Валерия Вербинина - Адъютанты удачи
– Кто вы? – повторил император свой вопрос, так как Полина молчала, собираясь с мыслями.
– Мое имя ничего вам не скажет, ваше величество… сир, – быстро поправилась она, вспомнив, как надо титуловать императора. И тут же призналась: – Вообще-то меня зовут Полина Серова.
– Это действительно мне ничего не говорит, – спокойно заметил Наполеон. – Вы приехали из России?
– Да, ваше вели… сир. Все так странно получилось… Эти письма, и сокровища, и…
Наполеон досадливо передернул плечами, и Полина сообразила, что объясняется слишком путано для того, чтобы ее могли понять.
– Что за письма? – Император говорил, бросая слова, как камни, словно и разговор, и сама собеседница навевали на него невыносимую скуку.

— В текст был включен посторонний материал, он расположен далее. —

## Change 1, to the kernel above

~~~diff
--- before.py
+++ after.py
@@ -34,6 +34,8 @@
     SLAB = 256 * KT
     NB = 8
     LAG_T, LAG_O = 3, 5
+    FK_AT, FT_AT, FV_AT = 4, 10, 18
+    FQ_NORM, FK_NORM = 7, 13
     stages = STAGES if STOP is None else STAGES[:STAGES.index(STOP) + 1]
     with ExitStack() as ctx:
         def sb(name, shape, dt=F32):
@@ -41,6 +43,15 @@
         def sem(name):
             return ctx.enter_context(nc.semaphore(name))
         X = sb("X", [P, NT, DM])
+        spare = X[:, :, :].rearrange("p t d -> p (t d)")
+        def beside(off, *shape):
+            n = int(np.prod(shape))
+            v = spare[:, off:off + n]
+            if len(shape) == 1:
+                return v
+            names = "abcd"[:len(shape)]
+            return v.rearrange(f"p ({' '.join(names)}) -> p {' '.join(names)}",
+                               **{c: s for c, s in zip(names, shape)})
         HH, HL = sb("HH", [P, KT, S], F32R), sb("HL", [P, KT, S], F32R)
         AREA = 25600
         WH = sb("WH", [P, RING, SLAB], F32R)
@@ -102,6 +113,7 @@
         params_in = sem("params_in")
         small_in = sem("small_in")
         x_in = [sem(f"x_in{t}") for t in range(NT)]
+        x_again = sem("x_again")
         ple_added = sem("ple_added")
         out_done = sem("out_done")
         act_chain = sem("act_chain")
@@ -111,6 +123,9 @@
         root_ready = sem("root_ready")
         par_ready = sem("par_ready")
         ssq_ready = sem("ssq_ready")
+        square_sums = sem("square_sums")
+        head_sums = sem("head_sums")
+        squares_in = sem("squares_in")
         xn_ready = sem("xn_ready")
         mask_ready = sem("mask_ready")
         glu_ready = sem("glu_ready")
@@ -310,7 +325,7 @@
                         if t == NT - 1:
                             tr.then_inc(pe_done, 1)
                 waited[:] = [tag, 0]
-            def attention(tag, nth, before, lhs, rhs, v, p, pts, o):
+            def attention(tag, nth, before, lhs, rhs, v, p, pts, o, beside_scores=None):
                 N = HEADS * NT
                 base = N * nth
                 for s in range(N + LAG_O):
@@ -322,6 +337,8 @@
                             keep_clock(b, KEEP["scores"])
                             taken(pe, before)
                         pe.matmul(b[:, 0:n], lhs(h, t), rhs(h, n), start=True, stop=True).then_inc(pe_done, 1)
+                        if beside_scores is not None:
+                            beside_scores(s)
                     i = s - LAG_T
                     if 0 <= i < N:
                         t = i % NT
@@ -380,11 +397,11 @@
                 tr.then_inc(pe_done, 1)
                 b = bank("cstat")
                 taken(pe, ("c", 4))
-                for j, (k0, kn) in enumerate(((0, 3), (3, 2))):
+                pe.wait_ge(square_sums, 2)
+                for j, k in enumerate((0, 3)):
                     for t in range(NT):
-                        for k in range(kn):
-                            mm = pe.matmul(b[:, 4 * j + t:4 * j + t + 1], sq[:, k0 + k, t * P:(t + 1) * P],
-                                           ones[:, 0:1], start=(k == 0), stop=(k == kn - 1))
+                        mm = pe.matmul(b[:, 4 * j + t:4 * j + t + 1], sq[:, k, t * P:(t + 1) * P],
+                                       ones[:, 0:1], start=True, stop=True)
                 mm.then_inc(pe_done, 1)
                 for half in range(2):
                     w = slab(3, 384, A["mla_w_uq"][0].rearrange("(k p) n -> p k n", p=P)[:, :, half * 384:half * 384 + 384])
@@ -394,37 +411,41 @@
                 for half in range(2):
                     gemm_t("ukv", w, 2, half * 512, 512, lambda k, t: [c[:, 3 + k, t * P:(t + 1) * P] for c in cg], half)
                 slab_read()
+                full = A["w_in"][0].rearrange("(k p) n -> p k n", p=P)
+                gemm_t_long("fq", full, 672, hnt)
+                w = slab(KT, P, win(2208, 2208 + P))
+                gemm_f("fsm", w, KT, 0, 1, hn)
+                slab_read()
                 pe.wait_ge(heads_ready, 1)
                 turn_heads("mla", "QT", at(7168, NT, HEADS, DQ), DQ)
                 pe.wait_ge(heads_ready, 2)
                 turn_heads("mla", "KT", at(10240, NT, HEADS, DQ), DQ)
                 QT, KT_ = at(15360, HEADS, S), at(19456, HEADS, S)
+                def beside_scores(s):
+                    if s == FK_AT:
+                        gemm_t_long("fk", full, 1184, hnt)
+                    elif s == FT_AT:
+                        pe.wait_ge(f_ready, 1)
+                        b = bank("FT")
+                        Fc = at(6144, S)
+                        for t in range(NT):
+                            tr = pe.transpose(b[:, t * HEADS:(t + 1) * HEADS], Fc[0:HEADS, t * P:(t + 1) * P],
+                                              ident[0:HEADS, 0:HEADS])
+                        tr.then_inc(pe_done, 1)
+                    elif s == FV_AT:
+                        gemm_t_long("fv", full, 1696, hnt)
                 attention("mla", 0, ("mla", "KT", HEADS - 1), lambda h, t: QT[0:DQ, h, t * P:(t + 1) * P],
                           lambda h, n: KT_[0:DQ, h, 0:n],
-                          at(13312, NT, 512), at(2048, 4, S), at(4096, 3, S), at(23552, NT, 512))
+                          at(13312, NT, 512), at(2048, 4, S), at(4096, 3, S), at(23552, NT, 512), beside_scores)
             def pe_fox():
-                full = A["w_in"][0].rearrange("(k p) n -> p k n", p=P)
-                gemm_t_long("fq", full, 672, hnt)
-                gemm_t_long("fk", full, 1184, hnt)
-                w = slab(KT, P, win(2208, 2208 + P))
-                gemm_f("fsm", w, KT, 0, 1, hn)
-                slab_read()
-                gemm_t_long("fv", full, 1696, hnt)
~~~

– Те, которые вы писали в Рим. – Полина глубоко вздохнула. – Вы слали их своей матери, но не могли адресовать их ей прямо, а писали на имя некоего Мертеля, который жил в Риме под фамилией Карон. На полке у него стоял ваш бюст, – вспомнила Полина. – Но однажды конверт, надписанный вашей рукой, попался на глаза одному человеку… бесчестному человеку. И тот узнал ваш почерк. Он достал ваши старые письма к Дезире Клари, сравнил и убедился, что вы живы, а не умерли и похоронены на далеком острове.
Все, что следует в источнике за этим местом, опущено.